Probably with quite some head scratching we can use the axioms to simplify our list of edges for \( K_4 \). But a simpler method is to use the following extra observation (simply an application of rule 5 and 6): $$ (x \rightarrow (y + z)) + (y \rightarrow z) = x \rightarrow y \rightarrow z $$

Rewriting our edge list for \( K_4 \): $$ \begin{aligned} K_4 &= (1 \rightarrow (2 + 3 + 4)) + (2 \rightarrow (3 + 4)) + (3 \rightarrow 4) \\ &= (1 \rightarrow (2 + 3 + 4) + (2 \rightarrow 3 \rightarrow 4)) \\ &= (1 \rightarrow (2 + (3 + 4)) + (2 \rightarrow (3 \rightarrow 4))) \\ &= 1 \rightarrow 2 \rightarrow 3 \rightarrow 4 \end{aligned} $$

Which turns out to be 'simpler' than our original expression! This problem probably is NP-hard, but it would be interesting to come up with heuristics to simplify decompositions. Any simplification would likely also help speed up algorithms which process the graph based on decompositions.

Cographs?

Another interesting direction is the following: consider the two operators Disjoint Union (\( \oplus \)) and the Disjoint Join (\( * \)); they should immediately ring bells for those who know about Cographs. They are defined very similarly as follows: $$ \begin{aligned} (V_1, E_1) \oplus (V_2, E_2) &= (V_1 \cup V_2, E_1 \cup E_2) \\ (V_1, E_1) * (V_2, E_2) &= (V_1 \cup V_2, E_1 \cup E_2 \cup (V_1 \times V_2)) \end{aligned} $$

with one very important difference: \( V_1 \) and \( V_2 \) (and by extension, \( E_1 \) and \( E_2 \)) must be disjoint, i.e. \( V_1 \cap V_2 = \emptyset \).

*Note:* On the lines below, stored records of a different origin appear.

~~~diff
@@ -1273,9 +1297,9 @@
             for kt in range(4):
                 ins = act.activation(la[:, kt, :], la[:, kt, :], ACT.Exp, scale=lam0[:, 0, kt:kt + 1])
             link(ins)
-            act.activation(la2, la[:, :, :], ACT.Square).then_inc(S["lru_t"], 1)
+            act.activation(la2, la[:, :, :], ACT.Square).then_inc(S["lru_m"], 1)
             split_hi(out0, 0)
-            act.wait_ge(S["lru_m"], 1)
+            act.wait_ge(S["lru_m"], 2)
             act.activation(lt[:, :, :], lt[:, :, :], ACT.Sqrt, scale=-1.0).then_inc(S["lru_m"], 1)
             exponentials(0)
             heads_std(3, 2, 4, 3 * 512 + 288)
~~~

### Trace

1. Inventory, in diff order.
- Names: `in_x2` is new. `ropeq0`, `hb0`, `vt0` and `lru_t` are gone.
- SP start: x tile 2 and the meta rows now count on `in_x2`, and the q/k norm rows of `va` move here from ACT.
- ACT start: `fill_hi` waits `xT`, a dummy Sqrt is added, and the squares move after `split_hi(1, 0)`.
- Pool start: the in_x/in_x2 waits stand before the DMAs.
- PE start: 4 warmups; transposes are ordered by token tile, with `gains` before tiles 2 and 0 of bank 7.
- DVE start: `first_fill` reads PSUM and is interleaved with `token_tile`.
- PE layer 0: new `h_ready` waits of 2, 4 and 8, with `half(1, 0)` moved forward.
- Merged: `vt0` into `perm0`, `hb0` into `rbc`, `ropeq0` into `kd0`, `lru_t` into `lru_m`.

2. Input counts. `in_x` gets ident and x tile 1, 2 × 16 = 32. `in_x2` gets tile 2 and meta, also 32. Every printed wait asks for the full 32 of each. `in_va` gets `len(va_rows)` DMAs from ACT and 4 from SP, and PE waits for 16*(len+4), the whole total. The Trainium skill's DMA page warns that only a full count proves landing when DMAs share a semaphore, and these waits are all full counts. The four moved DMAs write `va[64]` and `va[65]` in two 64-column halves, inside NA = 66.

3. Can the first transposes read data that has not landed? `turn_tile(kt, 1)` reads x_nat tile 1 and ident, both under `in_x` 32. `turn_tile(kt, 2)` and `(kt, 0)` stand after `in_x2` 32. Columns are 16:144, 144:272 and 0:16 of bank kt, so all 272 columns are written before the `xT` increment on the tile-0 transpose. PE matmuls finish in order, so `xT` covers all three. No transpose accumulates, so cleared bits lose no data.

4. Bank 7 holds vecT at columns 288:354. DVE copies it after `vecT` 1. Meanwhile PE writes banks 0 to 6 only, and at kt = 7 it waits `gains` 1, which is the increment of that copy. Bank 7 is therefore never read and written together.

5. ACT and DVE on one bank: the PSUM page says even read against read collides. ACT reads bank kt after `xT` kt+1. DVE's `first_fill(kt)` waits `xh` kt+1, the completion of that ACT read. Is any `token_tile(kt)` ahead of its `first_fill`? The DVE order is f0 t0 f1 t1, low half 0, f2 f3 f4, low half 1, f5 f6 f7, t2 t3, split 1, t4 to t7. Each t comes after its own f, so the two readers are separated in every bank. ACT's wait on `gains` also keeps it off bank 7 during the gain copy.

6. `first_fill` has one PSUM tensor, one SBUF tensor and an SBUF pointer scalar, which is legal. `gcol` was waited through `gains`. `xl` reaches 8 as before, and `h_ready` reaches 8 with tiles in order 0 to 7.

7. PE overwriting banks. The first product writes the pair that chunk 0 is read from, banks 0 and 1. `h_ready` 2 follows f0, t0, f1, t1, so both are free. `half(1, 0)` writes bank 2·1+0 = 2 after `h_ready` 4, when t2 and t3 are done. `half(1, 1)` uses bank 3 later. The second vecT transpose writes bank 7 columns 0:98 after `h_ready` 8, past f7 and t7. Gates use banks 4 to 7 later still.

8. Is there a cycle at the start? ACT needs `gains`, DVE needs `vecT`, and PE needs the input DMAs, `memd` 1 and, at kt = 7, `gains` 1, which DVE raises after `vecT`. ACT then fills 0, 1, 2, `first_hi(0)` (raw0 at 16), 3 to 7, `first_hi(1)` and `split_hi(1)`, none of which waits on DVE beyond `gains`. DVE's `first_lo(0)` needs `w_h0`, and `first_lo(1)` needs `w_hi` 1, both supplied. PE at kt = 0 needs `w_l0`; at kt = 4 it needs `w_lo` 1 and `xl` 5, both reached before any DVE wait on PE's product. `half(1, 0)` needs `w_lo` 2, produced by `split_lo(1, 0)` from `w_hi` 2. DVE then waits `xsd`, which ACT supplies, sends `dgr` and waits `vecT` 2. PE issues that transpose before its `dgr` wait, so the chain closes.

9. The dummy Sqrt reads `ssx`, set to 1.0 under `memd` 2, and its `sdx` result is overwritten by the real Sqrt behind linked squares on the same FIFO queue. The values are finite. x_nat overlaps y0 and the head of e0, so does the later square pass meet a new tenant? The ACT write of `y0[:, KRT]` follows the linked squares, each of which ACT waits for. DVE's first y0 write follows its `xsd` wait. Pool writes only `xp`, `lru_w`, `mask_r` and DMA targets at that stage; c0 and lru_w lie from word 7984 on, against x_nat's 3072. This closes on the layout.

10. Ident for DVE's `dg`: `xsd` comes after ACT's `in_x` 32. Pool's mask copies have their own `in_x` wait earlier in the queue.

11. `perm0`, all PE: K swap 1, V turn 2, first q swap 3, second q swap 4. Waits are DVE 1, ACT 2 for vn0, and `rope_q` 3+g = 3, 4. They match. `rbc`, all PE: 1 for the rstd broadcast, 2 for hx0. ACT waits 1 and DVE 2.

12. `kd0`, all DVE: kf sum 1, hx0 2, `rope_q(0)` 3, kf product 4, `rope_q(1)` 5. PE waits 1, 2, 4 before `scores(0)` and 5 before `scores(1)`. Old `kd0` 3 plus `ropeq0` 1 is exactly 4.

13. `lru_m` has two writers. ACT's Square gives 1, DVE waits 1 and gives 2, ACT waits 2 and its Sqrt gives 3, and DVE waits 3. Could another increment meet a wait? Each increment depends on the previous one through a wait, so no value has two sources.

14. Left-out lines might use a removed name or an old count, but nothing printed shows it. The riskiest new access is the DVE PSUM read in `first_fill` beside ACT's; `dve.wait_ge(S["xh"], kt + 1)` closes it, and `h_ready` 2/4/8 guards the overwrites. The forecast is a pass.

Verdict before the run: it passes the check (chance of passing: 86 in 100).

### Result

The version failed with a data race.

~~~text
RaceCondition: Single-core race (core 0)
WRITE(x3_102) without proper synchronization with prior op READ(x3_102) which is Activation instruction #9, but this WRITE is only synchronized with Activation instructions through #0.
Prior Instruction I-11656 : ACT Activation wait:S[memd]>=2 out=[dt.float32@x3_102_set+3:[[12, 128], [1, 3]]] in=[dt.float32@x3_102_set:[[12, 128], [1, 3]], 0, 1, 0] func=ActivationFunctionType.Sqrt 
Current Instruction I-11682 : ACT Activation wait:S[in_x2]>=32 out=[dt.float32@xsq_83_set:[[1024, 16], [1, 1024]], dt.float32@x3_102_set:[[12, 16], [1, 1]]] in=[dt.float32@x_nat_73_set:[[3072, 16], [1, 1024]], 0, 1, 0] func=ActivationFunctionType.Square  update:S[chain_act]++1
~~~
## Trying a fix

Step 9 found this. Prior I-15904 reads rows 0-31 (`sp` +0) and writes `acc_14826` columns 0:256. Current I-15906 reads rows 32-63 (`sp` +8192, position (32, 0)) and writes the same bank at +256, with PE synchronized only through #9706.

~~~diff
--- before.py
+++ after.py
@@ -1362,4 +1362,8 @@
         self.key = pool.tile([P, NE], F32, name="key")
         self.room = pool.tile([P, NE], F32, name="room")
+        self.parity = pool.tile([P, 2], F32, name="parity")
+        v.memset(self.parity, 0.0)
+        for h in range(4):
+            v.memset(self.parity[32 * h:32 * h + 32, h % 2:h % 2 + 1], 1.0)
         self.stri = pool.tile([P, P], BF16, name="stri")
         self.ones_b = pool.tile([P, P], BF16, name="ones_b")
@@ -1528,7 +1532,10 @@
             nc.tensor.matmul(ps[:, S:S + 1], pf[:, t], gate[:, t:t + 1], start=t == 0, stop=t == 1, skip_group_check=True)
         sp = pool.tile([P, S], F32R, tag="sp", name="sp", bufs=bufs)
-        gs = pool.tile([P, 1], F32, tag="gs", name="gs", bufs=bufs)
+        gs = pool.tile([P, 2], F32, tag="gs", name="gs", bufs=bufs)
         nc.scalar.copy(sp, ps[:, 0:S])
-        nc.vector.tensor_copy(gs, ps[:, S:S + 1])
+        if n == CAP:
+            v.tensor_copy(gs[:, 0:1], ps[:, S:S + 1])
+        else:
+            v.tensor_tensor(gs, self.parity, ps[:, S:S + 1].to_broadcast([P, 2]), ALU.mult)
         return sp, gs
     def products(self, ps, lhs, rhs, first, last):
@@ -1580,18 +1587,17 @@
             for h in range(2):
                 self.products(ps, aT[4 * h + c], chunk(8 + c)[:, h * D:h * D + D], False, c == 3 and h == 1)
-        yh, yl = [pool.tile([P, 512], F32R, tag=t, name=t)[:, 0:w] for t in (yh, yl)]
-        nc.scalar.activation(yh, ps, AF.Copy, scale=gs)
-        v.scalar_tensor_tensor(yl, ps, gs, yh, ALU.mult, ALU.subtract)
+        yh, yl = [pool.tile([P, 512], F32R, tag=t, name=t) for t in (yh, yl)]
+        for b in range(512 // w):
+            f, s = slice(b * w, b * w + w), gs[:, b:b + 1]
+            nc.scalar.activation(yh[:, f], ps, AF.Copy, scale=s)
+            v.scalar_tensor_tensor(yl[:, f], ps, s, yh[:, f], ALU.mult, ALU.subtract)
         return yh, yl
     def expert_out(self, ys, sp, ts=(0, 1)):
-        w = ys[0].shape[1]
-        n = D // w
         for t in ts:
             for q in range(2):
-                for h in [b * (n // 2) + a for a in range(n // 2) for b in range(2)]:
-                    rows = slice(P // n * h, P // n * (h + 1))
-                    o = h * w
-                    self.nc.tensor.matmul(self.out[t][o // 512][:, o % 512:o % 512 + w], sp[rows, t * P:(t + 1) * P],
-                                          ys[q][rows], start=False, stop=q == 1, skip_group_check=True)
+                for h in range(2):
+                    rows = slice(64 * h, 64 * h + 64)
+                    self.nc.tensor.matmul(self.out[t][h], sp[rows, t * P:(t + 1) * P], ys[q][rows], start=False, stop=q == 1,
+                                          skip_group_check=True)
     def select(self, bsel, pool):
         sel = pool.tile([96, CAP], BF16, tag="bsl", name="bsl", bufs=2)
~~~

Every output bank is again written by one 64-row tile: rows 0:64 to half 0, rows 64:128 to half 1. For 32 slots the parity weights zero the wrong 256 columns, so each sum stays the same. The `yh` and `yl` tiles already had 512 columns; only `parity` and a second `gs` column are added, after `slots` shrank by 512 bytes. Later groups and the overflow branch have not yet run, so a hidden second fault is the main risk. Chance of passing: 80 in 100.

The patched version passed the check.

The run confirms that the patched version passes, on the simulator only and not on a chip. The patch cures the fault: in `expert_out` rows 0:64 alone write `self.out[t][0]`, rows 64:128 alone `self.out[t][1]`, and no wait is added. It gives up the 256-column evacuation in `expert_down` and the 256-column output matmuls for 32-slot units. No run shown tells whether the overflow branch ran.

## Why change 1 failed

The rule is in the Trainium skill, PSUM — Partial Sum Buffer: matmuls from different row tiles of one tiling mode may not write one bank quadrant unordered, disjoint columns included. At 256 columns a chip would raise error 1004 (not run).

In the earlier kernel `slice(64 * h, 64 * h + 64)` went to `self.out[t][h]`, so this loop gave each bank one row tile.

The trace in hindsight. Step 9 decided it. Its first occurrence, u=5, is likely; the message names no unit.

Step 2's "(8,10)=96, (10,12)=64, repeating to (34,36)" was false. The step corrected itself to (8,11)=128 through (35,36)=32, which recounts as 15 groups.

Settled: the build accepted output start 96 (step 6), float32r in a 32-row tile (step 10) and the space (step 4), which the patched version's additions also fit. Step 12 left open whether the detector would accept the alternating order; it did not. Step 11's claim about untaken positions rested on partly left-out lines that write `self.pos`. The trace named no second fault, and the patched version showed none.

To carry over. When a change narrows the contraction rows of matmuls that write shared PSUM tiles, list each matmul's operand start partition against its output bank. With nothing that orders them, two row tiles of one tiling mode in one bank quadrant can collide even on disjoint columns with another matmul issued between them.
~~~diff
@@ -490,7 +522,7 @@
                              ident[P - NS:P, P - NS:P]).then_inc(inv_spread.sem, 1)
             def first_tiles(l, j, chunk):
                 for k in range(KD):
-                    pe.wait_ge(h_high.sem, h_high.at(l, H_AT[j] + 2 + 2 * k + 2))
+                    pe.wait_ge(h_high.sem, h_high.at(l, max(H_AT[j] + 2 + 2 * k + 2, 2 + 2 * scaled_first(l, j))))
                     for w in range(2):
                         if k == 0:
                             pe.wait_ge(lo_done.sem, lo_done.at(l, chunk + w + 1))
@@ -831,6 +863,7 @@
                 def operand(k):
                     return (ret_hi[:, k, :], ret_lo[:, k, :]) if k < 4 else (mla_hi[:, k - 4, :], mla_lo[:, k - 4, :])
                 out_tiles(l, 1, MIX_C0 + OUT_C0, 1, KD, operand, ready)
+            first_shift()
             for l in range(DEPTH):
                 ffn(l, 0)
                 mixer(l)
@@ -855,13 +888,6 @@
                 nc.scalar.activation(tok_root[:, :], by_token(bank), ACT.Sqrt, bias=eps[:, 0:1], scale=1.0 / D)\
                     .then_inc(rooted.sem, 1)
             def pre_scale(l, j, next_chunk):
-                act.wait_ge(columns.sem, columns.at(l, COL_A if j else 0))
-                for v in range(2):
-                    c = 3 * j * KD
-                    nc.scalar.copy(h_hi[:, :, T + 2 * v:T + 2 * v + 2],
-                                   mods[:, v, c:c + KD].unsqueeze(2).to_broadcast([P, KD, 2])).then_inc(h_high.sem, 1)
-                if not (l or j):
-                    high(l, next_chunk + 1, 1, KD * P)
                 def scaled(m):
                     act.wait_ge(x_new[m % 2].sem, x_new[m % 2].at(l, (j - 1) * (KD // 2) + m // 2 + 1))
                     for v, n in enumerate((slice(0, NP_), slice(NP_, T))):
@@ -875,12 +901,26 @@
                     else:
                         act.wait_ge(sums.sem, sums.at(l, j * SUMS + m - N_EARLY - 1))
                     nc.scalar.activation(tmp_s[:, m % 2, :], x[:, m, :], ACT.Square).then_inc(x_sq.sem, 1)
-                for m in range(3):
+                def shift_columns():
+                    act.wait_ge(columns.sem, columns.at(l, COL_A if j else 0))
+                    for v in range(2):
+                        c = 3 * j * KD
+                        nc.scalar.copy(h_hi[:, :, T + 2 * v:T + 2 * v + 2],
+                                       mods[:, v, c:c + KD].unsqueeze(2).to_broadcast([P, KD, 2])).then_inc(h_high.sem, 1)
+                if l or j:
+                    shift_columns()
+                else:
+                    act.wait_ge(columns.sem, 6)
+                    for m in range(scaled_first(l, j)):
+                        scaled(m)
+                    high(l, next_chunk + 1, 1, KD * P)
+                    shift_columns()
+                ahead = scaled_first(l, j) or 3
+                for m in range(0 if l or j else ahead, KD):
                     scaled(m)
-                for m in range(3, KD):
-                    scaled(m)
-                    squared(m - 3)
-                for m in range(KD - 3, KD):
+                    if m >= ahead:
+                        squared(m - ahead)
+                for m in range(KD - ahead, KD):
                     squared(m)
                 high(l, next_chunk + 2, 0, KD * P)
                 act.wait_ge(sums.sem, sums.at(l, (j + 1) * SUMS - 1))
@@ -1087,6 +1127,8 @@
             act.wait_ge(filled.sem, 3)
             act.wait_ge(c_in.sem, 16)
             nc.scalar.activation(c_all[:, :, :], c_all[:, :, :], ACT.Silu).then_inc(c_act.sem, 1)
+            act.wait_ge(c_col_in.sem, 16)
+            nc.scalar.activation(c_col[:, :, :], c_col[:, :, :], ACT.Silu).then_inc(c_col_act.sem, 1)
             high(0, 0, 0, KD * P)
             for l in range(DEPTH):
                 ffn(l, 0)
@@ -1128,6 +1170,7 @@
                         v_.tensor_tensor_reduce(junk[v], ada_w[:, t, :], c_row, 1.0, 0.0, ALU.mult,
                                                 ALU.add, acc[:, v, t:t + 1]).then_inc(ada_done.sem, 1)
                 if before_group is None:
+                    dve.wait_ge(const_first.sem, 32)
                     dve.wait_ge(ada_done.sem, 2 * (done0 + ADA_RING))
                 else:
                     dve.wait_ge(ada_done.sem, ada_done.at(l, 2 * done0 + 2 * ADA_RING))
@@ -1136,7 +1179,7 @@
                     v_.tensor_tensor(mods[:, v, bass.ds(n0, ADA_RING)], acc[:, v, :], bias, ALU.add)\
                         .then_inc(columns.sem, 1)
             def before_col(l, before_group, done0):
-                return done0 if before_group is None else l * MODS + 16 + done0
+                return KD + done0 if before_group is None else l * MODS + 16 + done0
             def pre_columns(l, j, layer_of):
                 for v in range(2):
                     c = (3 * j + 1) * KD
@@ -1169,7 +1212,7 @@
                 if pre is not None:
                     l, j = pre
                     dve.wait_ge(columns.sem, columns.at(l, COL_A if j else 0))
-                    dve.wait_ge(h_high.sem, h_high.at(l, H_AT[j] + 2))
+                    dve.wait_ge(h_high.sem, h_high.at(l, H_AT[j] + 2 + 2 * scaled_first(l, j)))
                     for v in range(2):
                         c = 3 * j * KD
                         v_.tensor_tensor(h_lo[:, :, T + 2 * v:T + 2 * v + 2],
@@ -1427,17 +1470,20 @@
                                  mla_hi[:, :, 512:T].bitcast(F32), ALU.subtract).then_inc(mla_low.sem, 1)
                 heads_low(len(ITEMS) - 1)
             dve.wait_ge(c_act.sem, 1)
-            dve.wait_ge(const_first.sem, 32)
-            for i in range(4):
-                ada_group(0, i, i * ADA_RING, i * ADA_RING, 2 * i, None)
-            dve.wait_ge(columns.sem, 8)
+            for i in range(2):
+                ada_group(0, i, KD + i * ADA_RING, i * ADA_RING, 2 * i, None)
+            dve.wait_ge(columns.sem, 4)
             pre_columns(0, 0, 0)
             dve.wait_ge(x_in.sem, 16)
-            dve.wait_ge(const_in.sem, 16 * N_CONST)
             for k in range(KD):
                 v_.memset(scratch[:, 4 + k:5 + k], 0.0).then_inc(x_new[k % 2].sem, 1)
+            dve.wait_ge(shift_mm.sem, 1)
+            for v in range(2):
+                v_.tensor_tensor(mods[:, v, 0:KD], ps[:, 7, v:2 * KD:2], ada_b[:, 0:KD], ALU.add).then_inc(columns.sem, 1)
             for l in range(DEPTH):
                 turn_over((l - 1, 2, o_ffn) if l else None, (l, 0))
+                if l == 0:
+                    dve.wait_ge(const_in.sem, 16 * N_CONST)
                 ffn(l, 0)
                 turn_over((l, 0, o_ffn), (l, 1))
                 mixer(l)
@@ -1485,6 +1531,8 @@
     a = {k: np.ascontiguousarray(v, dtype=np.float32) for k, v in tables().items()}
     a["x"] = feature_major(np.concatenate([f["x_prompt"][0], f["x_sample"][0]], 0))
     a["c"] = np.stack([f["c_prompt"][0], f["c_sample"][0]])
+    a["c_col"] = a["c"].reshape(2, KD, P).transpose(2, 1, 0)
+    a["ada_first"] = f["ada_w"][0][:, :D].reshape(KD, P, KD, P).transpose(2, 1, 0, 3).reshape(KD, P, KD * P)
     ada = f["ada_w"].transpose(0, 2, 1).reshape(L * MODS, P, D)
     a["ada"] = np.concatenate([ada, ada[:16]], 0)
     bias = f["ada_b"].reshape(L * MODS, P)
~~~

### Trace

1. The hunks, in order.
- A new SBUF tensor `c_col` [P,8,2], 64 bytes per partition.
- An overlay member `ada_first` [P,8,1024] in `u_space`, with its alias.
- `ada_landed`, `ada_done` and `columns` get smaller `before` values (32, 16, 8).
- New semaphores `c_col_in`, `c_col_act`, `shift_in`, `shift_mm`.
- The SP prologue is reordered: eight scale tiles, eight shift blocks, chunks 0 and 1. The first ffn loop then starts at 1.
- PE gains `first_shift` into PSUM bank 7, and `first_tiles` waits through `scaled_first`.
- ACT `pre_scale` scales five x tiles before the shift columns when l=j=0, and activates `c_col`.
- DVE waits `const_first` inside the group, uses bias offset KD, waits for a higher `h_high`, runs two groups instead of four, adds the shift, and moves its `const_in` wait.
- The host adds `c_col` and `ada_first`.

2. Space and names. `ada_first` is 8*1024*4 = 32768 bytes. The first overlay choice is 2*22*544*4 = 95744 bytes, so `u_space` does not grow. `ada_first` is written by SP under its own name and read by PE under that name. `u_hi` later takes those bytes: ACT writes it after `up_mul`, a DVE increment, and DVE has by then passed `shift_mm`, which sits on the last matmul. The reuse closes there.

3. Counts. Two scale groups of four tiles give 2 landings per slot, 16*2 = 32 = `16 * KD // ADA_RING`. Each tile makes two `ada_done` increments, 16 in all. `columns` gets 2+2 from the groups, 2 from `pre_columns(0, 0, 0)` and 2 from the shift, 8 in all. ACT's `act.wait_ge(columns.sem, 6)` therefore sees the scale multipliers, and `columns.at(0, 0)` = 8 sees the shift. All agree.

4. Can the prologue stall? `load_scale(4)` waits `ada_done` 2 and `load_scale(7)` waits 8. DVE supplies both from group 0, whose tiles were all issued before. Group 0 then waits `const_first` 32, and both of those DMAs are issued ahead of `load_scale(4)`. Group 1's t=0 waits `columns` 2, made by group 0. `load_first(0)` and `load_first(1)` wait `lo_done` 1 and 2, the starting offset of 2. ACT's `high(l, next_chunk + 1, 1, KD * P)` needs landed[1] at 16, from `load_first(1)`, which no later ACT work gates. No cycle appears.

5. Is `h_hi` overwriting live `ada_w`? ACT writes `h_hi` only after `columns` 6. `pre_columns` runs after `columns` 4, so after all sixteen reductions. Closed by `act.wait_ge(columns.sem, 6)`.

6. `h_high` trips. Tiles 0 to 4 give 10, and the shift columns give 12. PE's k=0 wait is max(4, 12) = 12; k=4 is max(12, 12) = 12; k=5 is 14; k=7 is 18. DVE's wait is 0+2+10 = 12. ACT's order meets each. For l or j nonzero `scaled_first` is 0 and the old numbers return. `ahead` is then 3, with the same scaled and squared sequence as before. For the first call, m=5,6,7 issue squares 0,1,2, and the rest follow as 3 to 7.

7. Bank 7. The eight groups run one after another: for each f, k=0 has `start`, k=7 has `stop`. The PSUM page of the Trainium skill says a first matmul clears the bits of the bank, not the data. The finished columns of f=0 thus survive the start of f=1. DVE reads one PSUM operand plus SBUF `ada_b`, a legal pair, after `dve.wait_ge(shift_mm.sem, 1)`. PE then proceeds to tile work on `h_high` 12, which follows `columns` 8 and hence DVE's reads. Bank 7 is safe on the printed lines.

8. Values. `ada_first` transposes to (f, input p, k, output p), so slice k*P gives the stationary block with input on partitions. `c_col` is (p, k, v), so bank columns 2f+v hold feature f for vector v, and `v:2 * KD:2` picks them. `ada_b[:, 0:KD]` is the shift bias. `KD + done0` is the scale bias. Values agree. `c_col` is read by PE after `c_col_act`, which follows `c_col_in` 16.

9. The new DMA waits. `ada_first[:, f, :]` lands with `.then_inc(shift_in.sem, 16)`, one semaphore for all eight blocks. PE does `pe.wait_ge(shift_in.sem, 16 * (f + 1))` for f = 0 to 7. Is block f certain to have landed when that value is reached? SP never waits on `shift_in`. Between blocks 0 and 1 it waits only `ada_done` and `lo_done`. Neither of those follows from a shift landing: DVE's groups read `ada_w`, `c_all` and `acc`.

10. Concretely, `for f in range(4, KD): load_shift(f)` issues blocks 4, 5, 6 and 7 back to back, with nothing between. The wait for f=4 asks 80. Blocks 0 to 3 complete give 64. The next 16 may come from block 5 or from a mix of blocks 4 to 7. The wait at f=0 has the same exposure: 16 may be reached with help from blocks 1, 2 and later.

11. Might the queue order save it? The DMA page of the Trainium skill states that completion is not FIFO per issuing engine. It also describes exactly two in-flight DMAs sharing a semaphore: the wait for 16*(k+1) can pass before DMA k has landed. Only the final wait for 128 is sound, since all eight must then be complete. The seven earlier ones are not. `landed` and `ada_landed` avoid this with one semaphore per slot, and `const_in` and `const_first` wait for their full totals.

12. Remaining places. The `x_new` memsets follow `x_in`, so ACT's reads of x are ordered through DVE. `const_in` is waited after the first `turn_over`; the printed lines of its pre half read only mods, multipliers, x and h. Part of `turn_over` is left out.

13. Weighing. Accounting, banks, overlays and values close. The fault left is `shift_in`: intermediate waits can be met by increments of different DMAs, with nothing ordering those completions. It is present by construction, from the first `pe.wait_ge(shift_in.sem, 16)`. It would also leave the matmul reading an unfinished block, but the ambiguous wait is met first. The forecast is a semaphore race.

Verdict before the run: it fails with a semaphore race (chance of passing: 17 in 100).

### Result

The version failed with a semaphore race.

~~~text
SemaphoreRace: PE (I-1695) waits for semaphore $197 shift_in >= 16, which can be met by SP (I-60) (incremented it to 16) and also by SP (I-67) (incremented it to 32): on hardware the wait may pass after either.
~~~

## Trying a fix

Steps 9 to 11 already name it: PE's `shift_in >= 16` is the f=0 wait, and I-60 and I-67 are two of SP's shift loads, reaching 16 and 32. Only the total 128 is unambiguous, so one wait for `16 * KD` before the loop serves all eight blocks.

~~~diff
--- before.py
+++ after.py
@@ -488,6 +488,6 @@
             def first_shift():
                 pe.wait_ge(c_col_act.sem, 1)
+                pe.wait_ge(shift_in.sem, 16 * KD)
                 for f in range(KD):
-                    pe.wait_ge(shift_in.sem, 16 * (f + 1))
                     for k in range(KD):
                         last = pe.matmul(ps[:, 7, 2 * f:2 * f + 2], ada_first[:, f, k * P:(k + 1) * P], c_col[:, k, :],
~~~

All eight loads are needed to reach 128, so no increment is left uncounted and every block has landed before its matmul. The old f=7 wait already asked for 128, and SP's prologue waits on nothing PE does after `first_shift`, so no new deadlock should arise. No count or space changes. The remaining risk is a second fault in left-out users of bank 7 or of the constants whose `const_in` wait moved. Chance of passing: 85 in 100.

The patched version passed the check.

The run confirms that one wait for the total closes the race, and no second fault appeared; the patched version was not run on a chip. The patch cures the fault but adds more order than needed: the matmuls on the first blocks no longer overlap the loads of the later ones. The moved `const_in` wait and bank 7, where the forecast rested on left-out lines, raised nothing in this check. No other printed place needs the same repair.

It has been shown that any graphs constructed using the two operations (starting on the one-vertex graph) do not contain \( P_4 \) (the path on 4 vertices) as an induced subgraph (i.e. we cannot get \( P_4 \) by deleting vertices and their incident edges).

A question naturally arises: given any forbidden subgraph \( H \), does there exist a set of operators such that we cannot get \( H \) as an induced subgraph in graphs constructed using those set of operators? We must place some restrictions on those operators so that the problem doesn't get too easy; they...

• cannot bound the size of the graphs they operate on. Otherwise we can just limit the size of the sets to be \( |H| - 1 \).
• are only allowed to perform set operations on the graphs, e.g. intersection, union, cartesian product, difference, etc.

Even if the answer to the previous question is “not always” or the problem ends up being ill-defined, it would be interesting to see crazy constructions just to prevent say, \( C_3 \).